Ha preso il via a Davos la cinquantaquattresima edizione del World Economic Forum. Inventato dal controverso Klaus Schwab, fautore del transumanesimo e della quarta rivoluzione industriale, questo ormai conosciutissimo incontro riunisce le èlite finanziarie globali. E i temi trattati ci danno un’idea di quali siano le loro “emergenze”. Fra manie di controllo e ossessioni green. “Ricostruire la fiducia” è il mantra dei signori del mondo. Fra i partecipanti si annoverano Emmanuel Macron, il premier spagnolo Pedro Sanchez, Ursula Von der Leyen, il segretario di Stato Usa Blinken, il premier cinese Li Qiang. Non poteva mancare il discusso presidente argentino Milei. Per l’Italia, partecipa il ministro dell’Economia Giorgetti. In un mondo sconvolto da conflitti, tensioni e povertà, che registra il più grave squilibrio di sempre nella distribuzione delle ricchezze, la prima emergenza dei potenti sembrano essere le cosiddette “fake news”. Oltre naturalmente alle ossessioni green.

A Davos le èlite mondiali hanno individuato quattro punti di discussione principali.

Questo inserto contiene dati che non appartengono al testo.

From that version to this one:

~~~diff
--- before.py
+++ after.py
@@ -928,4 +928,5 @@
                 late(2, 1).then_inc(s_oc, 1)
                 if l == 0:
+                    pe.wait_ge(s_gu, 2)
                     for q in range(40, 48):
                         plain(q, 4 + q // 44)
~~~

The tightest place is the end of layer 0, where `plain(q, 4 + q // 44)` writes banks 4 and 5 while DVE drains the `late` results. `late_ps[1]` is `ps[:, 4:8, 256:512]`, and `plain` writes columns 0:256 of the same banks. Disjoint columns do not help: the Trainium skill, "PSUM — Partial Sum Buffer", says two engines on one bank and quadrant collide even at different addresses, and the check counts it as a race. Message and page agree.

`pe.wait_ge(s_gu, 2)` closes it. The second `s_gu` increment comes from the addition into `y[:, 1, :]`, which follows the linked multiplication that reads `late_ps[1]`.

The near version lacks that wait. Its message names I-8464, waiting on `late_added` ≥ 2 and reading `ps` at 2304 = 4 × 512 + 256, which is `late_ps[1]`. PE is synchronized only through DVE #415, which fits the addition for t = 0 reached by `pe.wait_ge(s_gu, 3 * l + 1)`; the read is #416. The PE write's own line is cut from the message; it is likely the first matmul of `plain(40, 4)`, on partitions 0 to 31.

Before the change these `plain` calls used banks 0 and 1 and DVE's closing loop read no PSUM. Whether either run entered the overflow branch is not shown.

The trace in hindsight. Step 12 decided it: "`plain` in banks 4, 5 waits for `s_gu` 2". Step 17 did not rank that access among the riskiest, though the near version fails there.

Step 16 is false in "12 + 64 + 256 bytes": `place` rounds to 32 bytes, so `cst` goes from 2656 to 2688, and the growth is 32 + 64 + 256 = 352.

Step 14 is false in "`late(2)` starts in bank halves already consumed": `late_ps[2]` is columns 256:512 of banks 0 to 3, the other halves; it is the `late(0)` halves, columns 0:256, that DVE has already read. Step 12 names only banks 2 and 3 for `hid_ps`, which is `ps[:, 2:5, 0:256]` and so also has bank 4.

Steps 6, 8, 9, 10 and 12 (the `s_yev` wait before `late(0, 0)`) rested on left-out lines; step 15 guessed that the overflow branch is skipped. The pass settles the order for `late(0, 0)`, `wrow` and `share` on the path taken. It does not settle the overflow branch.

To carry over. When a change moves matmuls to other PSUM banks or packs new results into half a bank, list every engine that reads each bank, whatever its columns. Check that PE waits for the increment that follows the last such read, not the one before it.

Il primo tema è il “raggiungimento della sicurezza e cooperazione in un mondo fratturato”. Si parla di Ucraina, del conflitto israelo palestinese e delle tensioni in Medio Oriente e nel Mar Rosso. Che per i leader globali “minano il commercio internazionale”. E con esso la crescita economica e gli sforzi per mitigare la crisi climatica. L’emergenza umanitaria viene in secondo piano. Il tema primario è che l’instabilità economica mette in crisi l’ordine liberal capitalista occidentale. Non a caso, il sistema in cui sguazza la cerchia economico finanziaria del Wef.

Secondo punto cardine dell’incontro, stablire “Una strategia a lungo termine per il clima, la natura e l’energia”. Con il solito mantra del raggiungimento dell’obiettivo di un mondo a zero emissioni di carbonio. Che detto da una congrega di persone che si è presentata all’appuntamento in Svizzera con jet privati e rombanti Suv, rende il tutto un po’ meno credibile. Il sospetto è che si stia parlando, più che di clima, della riconversione del sistema energetico per motivi finanziari e politici. Ci sono altre due tematiche in discussione. La “creazione di posti di lavoro legati al digitale” e lo sviluppo delle AI come “motore dell’economia e delle società”. Solo che, secondo le previsioni, l’avvento delle AI avanzate di posti di lavoro ne farà sparire parecchi. Alcuni studi parlano di centinaia di milioni, forse un miliardo. Di cui la maggior parte difficili, o quasi impossibili da rimpiazzare.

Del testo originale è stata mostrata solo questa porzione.